代码路径:internal\proxy\task_index.go
func (cit *createIndexTask) Execute(ctx context.Context) error {
......
req := &indexpb.CreateIndexRequest{
CollectionID: cit.collectionID,
FieldID: cit.fieldSchema.GetFieldID(),
IndexName: cit.req.GetIndexName(),
TypeParams: cit.newTypeParams,
IndexParams: cit.newIndexParams,
IsAutoIndex: cit.isAutoIndex,
UserIndexParams: cit.newExtraParams,
Timestamp: cit.BeginTs(),
}
cit.result, err = cit.datacoord.CreateIndex(ctx, req)
......
SendReplicateMessagePack(ctx, cit.replicateMsgStream, cit.req)
return nil
}
从代码可以看出调用了datacoord的CreateIndex接口。
4.进入datacoord的CreateIndex接口。
代码路径:internal\datacoord\index_service.go
// CreateIndex create an index on collection.
// Index building is asynchronous, so when an index building request comes, an IndexID is assigned to the task and
// will get all flushed segments from DataCoord and record tasks with these segments. The background process
// indexBuilder will find this task and assign it to IndexNode for execution.
func (s *Server) CreateIndex(ctx context.Context, req *indexpb.CreateIndexRequest) (*commonpb.Status, error) {
......
// 分配indexID,indexID=0
indexID, err := s.meta.CanCreateIndex(req)
......
if indexID == 0 {
// 分配indexID
indexID, err = s.allocator.allocID(ctx)
......
}
index := &model.Index{
CollectionID: req.GetCollectionID(),
FieldID: req.GetFieldID(),
IndexID: indexID,
IndexName: req.GetIndexName(),
TypeParams: req.GetTypeParams(),
IndexParams: req.GetIndexParams(),
CreateTime: req.GetTimestamp(),
IsAutoIndex: req.GetIsAutoIndex(),
UserIndexParams: req.GetUserIndexParams(),
}
// Get flushed segments and create index
err = s.meta.CreateIndex(index)
......
// 将collectionID发送到channel,其它的goroutine进行消费。
select {
case s.notifyIndexChan <- req.GetCollectionID():
default:
}
......
}
变量index:
5.进入s.meta.CreateIndex()
代码路径:internal\datacoord\index_meta.go
func (m *meta) CreateIndex(index *model.Index) error {
......
// 写入etcd元数据
if err := m.catalog.CreateIndex(m.ctx, index); err != nil {
......
}
m.updateCollectionIndex(index)
......
}
在这里重点研究m.catalog.CreateIndex()这个方法做了什么事情。

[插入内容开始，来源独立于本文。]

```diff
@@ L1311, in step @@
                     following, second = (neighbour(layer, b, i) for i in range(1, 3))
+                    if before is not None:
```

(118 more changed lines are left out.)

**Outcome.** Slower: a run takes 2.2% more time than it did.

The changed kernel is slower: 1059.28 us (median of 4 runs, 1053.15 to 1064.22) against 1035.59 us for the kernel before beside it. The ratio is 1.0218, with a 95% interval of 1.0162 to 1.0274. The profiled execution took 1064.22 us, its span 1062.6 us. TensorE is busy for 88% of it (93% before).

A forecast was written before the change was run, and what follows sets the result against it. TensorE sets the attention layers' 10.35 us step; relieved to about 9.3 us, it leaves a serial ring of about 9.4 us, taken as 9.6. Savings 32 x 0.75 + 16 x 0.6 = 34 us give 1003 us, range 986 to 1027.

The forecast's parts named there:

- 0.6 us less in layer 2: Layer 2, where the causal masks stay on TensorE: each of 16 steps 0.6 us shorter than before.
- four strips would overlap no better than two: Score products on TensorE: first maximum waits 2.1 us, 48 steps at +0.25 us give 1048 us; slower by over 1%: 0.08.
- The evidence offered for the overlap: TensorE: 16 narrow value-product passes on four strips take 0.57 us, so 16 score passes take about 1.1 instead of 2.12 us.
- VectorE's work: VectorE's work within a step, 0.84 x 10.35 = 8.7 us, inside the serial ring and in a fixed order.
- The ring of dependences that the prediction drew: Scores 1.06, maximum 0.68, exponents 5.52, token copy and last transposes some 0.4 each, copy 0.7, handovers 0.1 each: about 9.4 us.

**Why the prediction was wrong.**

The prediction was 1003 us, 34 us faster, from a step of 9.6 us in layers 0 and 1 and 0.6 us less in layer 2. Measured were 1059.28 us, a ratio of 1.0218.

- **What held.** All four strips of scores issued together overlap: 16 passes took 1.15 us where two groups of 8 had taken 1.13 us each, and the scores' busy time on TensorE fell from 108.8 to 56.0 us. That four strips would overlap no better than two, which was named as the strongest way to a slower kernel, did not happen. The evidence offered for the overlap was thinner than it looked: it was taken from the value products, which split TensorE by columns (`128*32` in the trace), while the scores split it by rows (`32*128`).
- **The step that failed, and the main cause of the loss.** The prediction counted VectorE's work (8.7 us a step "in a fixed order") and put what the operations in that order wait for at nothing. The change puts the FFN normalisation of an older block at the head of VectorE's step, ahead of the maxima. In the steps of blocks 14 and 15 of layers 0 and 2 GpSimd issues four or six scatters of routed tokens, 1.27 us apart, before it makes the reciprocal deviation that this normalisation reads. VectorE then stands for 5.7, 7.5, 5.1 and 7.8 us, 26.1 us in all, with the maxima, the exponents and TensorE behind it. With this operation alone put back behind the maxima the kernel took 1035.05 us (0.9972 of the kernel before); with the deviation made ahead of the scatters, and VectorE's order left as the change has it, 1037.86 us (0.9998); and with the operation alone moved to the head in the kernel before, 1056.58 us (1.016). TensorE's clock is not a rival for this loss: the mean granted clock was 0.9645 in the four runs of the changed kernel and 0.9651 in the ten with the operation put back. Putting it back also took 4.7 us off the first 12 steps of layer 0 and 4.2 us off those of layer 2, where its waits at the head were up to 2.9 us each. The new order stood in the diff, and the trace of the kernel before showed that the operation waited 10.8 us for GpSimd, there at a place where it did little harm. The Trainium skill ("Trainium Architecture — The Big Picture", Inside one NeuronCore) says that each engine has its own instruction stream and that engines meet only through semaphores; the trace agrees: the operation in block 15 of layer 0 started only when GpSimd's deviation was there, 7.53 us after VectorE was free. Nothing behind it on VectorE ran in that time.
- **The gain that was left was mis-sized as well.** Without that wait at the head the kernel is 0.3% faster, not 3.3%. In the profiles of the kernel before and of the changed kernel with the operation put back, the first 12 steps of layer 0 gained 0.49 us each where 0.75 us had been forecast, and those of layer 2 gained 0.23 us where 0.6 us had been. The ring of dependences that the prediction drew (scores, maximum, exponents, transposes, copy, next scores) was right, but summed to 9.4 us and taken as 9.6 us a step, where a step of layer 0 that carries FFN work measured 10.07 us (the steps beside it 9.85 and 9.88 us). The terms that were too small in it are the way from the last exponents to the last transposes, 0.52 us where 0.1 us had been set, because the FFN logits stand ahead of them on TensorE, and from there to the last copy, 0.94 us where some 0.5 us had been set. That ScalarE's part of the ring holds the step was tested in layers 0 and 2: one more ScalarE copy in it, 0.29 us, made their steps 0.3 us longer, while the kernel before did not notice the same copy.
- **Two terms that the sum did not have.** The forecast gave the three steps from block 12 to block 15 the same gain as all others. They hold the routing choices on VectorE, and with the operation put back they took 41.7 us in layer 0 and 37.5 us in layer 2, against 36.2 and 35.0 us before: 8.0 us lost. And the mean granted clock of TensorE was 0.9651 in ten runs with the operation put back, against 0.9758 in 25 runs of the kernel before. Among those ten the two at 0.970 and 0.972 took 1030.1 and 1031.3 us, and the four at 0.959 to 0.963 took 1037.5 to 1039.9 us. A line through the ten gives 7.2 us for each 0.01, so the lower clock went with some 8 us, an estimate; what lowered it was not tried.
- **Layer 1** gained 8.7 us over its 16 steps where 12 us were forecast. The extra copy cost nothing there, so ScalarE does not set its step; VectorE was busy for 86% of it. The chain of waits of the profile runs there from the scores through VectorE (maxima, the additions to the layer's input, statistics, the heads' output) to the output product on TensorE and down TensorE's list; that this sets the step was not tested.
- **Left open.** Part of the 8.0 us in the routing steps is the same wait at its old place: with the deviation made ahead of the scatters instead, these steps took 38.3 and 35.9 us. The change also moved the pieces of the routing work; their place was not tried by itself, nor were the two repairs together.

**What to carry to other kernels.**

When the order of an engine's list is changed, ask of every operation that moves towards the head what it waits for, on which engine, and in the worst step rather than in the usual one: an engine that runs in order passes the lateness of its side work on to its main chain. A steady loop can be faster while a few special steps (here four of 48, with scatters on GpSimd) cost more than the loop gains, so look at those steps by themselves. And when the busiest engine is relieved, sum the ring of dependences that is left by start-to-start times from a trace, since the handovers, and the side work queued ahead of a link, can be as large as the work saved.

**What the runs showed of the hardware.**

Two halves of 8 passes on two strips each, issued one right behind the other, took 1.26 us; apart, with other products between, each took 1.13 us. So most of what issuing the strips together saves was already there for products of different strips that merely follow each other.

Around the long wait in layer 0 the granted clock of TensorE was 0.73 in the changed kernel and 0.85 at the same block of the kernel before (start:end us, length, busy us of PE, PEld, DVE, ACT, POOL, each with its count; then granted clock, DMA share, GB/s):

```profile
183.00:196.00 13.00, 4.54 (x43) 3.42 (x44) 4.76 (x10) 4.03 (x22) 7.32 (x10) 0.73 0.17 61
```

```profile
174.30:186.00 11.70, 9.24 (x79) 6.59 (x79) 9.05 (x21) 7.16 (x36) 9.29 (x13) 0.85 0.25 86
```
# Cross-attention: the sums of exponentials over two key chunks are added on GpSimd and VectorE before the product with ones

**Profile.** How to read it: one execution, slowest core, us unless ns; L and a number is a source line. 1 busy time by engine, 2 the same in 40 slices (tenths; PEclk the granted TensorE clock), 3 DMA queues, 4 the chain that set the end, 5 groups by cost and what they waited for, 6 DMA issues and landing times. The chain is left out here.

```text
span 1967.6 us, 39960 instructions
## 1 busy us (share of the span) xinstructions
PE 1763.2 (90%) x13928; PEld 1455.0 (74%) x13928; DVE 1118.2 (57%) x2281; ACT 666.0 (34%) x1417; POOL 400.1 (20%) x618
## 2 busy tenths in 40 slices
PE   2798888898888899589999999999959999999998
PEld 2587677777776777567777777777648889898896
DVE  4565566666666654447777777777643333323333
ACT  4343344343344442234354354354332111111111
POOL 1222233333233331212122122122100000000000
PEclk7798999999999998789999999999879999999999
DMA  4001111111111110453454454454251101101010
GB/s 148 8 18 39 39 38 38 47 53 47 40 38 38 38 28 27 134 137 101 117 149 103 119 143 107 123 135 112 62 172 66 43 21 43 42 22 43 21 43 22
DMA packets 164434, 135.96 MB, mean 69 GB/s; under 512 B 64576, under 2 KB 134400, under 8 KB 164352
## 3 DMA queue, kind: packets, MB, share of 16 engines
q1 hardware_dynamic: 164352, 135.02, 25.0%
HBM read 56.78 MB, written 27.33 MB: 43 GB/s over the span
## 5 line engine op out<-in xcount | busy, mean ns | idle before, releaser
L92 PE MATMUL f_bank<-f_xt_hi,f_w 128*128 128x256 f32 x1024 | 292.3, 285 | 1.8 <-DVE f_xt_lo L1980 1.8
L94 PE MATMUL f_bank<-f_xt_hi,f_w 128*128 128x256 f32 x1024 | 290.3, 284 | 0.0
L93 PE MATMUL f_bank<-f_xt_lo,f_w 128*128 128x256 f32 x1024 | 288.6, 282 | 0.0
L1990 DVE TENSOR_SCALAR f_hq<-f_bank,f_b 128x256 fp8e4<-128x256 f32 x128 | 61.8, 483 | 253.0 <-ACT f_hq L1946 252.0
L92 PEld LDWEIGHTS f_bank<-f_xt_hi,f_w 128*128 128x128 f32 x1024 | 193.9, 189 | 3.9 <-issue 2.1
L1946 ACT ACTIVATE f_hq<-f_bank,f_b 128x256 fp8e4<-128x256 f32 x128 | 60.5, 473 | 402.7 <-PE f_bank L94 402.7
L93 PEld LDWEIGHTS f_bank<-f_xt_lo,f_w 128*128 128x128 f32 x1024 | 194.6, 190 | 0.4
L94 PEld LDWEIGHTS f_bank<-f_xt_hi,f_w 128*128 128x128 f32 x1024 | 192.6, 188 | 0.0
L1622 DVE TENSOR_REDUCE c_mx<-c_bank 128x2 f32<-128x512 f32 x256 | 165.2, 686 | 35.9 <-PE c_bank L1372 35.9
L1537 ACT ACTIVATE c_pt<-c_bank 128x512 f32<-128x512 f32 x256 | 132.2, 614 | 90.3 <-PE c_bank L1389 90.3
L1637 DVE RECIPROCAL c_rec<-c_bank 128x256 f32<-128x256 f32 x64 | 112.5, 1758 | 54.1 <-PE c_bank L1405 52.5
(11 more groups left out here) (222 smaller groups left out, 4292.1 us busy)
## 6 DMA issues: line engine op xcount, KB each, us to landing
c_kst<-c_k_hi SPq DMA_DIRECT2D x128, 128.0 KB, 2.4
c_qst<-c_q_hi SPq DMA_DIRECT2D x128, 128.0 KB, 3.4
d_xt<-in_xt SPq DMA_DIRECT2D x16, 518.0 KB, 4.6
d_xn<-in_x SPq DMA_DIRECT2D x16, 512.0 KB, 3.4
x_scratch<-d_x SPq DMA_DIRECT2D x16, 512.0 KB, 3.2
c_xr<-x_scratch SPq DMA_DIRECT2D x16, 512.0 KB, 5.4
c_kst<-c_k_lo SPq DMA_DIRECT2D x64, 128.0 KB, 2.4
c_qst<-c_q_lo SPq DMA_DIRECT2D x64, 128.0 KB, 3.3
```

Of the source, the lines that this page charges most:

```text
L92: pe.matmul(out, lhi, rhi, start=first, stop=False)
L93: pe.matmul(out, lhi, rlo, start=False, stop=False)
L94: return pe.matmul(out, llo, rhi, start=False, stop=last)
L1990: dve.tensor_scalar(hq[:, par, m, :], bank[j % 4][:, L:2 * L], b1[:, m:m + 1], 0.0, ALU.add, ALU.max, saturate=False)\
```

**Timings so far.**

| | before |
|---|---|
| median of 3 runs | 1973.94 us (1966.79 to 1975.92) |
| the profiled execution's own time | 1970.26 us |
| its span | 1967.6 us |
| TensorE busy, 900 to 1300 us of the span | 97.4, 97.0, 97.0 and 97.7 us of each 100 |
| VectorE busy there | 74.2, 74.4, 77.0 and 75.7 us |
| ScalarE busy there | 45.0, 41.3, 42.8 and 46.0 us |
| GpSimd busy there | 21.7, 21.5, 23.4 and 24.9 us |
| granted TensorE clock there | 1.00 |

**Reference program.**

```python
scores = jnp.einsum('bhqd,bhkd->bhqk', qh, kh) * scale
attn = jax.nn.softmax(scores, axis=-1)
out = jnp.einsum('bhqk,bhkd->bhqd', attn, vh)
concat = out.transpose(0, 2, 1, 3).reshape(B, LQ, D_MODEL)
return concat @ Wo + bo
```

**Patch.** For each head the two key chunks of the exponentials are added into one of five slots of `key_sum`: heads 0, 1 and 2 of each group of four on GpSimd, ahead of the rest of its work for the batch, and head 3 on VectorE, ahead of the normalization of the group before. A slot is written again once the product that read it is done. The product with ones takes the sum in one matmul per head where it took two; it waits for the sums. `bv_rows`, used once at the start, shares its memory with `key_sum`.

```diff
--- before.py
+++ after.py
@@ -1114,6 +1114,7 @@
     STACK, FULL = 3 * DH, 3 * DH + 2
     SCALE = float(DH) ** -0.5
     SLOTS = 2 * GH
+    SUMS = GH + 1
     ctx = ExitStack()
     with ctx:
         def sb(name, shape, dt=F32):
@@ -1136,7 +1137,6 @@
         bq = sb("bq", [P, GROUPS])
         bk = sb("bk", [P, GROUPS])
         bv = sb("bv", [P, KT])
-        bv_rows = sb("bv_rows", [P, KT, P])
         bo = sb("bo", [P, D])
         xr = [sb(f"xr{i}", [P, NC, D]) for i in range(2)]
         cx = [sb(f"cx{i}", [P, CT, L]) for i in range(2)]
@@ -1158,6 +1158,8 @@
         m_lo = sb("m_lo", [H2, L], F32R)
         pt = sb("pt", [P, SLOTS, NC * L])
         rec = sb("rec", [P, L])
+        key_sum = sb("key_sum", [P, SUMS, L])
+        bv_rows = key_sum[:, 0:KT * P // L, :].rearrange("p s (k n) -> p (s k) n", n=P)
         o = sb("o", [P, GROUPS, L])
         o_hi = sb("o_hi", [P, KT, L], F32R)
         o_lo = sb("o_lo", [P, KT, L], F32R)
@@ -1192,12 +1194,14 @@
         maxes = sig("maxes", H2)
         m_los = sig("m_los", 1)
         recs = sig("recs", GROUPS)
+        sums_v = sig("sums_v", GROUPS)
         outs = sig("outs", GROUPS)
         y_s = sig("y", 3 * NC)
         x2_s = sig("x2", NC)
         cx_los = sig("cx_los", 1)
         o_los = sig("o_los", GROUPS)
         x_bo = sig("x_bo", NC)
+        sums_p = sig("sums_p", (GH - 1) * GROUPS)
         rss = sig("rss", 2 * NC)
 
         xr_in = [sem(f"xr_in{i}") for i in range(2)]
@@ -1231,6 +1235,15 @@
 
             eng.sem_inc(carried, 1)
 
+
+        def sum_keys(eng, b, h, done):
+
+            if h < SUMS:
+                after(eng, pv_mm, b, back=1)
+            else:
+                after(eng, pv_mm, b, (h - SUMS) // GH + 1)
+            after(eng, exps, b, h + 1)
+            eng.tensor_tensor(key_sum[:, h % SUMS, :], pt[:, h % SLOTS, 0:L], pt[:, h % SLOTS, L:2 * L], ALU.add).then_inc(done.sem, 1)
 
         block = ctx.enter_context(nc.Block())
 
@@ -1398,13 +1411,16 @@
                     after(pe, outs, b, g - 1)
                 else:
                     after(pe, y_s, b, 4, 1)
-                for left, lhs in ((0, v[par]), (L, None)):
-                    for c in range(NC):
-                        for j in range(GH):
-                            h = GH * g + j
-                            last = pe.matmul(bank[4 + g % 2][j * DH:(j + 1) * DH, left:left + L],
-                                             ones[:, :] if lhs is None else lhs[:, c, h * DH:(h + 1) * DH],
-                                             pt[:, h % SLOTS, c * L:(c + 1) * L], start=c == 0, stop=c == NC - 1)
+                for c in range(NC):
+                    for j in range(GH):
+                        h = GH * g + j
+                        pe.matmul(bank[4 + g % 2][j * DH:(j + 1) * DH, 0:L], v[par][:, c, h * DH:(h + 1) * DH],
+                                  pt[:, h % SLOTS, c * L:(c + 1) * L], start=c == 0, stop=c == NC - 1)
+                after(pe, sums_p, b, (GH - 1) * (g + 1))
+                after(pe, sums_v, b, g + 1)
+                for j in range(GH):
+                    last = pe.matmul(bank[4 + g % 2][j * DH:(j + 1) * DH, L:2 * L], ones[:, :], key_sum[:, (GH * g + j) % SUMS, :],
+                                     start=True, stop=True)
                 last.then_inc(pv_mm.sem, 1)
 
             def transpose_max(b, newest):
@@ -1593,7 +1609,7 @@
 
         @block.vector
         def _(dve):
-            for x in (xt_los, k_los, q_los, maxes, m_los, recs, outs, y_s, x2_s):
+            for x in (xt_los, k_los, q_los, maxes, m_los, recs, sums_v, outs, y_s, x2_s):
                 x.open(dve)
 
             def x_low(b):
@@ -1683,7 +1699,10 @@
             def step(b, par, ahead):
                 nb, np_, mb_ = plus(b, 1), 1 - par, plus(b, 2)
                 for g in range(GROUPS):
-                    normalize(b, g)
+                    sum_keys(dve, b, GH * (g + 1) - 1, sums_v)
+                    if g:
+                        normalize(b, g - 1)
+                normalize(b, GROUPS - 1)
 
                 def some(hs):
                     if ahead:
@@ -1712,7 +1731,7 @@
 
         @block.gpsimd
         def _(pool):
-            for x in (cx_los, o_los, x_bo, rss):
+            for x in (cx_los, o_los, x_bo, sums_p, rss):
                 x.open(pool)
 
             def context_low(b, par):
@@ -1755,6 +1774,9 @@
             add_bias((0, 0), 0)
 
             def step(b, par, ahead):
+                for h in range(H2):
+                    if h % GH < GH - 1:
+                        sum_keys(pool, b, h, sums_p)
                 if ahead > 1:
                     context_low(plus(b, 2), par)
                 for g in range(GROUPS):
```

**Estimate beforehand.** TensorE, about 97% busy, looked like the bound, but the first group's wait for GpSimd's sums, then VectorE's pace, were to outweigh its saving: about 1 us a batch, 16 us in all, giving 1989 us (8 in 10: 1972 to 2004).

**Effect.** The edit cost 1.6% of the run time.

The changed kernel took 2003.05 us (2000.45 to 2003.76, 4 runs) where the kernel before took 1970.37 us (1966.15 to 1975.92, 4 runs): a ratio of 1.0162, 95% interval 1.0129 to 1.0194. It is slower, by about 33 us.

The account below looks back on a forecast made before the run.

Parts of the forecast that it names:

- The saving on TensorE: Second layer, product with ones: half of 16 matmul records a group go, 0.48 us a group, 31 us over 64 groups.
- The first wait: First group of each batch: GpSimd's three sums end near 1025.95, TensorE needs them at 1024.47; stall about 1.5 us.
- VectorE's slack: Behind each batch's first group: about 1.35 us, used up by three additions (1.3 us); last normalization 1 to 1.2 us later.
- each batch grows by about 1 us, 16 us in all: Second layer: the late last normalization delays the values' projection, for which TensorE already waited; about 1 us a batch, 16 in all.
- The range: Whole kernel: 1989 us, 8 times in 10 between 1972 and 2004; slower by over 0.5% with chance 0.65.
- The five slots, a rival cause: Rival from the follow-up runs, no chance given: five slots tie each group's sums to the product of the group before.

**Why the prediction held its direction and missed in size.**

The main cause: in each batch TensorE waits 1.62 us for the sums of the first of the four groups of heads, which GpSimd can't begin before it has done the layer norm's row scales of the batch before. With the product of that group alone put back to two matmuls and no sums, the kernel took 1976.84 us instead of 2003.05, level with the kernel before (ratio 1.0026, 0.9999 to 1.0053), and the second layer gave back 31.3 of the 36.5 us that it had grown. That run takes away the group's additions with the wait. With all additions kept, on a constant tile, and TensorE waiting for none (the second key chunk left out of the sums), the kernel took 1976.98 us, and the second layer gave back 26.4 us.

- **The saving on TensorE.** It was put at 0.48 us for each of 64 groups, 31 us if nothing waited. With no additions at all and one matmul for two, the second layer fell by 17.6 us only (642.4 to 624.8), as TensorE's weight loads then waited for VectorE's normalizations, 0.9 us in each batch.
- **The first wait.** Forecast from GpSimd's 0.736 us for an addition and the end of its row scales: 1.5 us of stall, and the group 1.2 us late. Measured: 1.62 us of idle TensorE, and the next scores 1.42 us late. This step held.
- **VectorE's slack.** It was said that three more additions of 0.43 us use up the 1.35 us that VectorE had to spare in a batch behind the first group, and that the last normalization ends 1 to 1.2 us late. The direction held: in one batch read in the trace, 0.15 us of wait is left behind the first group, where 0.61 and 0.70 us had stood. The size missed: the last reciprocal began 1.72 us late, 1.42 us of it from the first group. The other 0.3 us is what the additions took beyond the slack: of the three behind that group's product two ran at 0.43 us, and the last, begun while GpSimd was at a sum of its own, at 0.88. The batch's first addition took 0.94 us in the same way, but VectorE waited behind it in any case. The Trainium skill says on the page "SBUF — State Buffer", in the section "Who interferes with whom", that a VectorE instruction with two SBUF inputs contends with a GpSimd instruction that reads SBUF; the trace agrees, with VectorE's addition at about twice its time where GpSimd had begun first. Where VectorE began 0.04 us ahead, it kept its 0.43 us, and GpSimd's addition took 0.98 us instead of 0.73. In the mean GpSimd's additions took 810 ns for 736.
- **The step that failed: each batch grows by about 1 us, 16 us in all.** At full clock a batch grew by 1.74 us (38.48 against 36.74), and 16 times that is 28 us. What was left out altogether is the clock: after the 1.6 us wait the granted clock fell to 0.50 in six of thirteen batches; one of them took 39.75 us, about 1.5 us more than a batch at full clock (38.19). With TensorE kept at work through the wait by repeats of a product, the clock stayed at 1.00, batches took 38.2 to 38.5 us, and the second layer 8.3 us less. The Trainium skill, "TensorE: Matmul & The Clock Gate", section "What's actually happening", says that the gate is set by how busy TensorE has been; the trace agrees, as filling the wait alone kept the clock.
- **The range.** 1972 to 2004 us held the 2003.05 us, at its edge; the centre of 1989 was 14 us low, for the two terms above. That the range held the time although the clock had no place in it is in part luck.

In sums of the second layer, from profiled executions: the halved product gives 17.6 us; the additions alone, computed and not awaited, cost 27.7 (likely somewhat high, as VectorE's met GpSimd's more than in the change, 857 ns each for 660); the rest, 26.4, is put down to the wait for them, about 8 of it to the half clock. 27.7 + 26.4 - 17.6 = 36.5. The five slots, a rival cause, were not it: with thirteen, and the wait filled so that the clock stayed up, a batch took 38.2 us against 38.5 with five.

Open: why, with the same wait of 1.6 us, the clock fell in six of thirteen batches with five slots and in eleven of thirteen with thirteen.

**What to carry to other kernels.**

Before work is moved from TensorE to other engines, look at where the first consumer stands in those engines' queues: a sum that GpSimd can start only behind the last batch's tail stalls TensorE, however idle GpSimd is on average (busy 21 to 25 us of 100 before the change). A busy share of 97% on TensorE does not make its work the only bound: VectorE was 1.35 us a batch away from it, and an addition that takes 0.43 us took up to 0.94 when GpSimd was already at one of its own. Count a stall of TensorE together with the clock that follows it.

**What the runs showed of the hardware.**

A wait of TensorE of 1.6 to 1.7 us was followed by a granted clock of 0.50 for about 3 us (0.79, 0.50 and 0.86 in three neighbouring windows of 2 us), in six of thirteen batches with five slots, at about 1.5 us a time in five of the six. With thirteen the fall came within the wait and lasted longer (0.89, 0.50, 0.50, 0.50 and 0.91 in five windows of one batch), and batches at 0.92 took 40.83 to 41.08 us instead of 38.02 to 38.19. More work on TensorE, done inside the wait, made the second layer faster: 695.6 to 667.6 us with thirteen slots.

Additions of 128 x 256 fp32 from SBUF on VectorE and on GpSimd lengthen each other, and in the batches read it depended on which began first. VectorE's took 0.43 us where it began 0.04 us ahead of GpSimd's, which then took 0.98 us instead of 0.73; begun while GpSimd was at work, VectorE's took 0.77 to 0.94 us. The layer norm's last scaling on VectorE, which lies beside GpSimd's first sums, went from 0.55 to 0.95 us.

func (kc *Catalog) CreateIndex(ctx context.Context, index *model.Index) error {
key := BuildIndexKey(index.CollectionID, index.IndexID)
value, err := proto.Marshal(model.MarshalIndexModel(index))
if err != nil {
return err
}
err = kc.MetaKv.Save(key, string(value))
if err != nil {
return err
}
return nil
}
在etcd会产生1个key。
==field-index/445834678636119060/445834678636519085==
value的值的结构为indexpb.FieldIndex,然后进行protobuf序列化后存入etcd。
因此etcd存储的是二进制数据。
&indexpb.FieldIndex{
IndexInfo: &indexpb.IndexInfo{
CollectionID: index.CollectionID,
FieldID: index.FieldID,
IndexName: index.IndexName,
IndexID: index.IndexID,
TypeParams: index.TypeParams,
IndexParams: index.IndexParams,
IsAutoIndex: index.IsAutoIndex,
UserIndexParams: index.UserIndexParams,
},
Deleted: index.IsDeleted,
CreateTime: index.CreateTime,
}
跟踪BuildIndexKey()函数,即可以得到key的规则。整理如下:
key规则:
- 前缀/field-index/{collectionID}/{IndexID}
可以反映index属于哪个collection。Index的value可以反映属于哪个field。
不能反映属于哪个partition、哪个segment。
总结:
- CreateIndex由proxy传递给协调器dataCoord操作etcd。
- CreateIndex最终会在etcd上写入1种类型的key(其实还有一种,在另一篇中进行介绍)。